◆ Work instructions ◆
Please return every line of the records that contains the word "program".

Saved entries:
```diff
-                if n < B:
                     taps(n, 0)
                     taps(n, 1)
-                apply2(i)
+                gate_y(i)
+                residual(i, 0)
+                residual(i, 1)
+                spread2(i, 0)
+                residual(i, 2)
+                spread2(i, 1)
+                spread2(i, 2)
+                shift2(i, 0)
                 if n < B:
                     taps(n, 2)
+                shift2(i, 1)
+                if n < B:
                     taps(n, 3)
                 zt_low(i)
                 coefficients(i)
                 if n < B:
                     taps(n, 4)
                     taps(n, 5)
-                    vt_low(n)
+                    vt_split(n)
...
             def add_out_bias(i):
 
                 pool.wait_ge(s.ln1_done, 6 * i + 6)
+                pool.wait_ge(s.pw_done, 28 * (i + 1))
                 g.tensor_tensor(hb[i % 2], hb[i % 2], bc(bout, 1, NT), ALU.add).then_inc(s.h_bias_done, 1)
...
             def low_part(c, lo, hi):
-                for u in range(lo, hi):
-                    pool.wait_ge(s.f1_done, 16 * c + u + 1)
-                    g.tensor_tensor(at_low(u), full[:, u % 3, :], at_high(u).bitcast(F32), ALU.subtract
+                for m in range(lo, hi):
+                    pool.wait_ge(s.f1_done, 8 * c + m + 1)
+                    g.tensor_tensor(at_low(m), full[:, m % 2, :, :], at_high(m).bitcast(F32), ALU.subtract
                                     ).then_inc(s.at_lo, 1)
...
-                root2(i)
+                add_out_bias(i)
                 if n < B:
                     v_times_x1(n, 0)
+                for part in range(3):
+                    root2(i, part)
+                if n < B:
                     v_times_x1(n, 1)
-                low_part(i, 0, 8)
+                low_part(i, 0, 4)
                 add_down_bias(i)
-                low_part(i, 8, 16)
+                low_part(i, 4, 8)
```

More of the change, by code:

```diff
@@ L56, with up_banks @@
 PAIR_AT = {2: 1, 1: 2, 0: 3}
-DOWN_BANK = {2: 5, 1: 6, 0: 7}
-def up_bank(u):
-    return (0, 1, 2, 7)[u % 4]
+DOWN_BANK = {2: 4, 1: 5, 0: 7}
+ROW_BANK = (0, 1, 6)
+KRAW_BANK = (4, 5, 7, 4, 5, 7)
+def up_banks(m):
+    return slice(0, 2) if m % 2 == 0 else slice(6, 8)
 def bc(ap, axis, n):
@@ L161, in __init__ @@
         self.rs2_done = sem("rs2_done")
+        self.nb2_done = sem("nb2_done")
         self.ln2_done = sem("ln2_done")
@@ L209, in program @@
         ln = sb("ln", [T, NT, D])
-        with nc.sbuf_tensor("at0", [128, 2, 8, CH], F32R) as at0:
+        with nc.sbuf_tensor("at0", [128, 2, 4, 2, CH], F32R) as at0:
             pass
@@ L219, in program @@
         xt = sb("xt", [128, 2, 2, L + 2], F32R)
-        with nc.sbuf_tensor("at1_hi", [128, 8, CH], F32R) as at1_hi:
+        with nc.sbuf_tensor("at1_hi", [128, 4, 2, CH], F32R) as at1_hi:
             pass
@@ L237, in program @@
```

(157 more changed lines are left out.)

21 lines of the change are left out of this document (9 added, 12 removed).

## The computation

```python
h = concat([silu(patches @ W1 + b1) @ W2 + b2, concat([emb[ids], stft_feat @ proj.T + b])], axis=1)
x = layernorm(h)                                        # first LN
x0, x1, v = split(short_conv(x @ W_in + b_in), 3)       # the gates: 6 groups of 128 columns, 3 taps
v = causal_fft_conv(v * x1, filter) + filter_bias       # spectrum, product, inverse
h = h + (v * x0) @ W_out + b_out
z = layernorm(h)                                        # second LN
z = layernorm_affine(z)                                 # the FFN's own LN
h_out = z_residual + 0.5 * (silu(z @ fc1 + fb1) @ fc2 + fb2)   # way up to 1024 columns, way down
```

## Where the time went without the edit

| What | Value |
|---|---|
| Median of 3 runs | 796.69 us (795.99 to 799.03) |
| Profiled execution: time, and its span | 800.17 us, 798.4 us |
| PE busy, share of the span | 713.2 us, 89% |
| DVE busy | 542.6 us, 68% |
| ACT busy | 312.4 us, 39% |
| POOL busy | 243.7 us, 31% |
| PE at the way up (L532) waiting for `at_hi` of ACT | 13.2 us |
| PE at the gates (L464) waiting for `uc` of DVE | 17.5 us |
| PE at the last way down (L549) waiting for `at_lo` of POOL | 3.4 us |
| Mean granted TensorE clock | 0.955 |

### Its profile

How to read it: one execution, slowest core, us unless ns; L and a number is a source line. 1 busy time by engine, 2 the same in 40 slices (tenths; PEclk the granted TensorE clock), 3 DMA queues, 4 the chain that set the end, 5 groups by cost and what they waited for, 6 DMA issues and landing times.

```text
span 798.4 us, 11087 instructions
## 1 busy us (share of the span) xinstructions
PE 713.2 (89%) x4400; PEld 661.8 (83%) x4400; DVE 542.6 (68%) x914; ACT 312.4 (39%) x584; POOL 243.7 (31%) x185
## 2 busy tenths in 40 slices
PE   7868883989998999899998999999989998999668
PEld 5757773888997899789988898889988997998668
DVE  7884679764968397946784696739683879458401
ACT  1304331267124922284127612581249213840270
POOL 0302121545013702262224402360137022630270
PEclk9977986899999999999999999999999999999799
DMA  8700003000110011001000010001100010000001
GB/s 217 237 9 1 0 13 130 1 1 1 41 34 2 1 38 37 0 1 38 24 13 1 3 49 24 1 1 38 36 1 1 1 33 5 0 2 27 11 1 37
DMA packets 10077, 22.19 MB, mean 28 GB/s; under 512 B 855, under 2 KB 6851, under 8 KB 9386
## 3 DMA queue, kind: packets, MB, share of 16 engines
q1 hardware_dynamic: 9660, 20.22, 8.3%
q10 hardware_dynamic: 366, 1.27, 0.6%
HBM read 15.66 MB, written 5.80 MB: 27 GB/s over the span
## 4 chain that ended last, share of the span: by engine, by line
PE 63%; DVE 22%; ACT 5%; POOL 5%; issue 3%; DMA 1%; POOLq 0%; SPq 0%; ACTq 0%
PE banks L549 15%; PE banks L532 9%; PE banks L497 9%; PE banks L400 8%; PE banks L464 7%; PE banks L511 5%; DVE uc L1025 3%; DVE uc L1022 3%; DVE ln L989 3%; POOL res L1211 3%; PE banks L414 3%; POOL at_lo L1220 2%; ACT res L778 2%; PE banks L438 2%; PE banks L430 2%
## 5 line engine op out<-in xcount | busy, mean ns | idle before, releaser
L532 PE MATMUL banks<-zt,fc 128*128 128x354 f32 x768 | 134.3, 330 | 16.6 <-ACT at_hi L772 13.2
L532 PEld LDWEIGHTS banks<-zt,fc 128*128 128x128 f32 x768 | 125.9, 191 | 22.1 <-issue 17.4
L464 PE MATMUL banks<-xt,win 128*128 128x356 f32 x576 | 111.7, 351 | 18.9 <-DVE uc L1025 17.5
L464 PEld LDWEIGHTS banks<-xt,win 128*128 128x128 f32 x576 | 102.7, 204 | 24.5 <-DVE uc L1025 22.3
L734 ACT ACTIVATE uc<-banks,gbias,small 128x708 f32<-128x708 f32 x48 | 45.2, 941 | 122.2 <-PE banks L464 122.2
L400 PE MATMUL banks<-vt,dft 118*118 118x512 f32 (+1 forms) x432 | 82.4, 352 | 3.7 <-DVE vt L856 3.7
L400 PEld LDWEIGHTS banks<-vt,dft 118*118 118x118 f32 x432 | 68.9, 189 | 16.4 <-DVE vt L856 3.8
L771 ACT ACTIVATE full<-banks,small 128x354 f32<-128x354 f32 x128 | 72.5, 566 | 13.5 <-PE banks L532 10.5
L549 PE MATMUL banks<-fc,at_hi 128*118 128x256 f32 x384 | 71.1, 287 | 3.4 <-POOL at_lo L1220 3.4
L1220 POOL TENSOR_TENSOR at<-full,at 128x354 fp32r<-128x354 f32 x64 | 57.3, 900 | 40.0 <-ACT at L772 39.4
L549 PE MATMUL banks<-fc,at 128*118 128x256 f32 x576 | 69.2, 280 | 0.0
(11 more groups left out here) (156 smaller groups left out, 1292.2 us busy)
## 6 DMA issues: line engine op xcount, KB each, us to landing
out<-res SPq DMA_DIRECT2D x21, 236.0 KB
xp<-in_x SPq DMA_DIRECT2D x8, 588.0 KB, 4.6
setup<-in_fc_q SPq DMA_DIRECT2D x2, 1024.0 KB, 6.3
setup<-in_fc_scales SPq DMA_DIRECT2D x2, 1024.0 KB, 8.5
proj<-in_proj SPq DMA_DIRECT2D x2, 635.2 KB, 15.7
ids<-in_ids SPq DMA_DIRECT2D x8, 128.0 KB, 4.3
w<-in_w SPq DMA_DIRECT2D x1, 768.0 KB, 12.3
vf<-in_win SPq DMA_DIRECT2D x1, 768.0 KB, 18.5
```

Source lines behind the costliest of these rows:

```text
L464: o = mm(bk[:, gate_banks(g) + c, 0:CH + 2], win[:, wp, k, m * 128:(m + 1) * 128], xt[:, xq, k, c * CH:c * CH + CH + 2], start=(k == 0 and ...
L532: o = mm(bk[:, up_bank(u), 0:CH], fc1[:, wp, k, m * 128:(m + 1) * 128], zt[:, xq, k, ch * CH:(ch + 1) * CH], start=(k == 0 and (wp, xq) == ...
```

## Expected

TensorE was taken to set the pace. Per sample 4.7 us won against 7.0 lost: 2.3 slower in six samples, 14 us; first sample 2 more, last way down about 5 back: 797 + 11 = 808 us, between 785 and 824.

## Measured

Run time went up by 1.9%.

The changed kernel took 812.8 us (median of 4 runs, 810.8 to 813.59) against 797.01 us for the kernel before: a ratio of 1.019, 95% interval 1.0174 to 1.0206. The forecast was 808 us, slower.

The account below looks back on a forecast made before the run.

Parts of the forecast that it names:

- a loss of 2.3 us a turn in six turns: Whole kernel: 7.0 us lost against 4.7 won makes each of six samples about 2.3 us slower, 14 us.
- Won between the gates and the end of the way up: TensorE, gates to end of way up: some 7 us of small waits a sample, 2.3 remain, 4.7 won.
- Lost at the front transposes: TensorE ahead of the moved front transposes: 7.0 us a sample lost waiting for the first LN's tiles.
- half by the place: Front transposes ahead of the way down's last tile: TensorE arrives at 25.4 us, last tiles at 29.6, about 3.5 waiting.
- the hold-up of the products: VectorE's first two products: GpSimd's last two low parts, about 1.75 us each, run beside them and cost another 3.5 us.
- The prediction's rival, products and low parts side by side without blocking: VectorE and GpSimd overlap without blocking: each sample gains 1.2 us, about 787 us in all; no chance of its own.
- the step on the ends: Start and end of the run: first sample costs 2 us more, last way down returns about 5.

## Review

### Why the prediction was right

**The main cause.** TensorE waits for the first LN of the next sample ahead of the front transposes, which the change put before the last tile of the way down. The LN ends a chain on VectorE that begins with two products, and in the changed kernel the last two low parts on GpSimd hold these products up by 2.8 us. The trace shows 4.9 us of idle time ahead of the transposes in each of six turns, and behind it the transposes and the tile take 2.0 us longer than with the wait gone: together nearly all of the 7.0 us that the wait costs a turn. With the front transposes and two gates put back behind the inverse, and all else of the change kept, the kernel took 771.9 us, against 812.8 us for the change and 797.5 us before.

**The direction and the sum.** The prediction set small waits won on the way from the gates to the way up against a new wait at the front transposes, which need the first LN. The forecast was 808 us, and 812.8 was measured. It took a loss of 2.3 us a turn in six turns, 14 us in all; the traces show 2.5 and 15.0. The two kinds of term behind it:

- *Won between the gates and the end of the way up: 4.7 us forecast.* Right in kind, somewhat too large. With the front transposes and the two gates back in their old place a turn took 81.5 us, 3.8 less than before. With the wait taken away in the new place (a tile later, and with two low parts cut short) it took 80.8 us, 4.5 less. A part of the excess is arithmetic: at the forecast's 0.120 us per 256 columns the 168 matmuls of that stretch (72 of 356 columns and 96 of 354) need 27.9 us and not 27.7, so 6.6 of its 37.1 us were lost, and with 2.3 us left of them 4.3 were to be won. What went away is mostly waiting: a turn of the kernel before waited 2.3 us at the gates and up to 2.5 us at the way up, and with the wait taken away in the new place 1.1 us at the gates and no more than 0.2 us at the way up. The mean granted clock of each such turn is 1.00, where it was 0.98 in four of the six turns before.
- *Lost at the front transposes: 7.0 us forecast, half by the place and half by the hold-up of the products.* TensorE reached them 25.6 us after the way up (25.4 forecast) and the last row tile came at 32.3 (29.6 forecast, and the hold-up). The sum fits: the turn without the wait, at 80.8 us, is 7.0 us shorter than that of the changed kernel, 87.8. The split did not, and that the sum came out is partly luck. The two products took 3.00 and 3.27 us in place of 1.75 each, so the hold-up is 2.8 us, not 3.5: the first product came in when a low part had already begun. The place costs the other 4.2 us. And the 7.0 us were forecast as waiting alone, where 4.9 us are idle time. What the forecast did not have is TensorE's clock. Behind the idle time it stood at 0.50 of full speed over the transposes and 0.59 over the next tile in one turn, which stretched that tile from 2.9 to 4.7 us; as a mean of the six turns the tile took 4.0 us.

◆ Answer area ◆
@@ L209, in program @@
@@ L219, in program @@
@@ L237, in program @@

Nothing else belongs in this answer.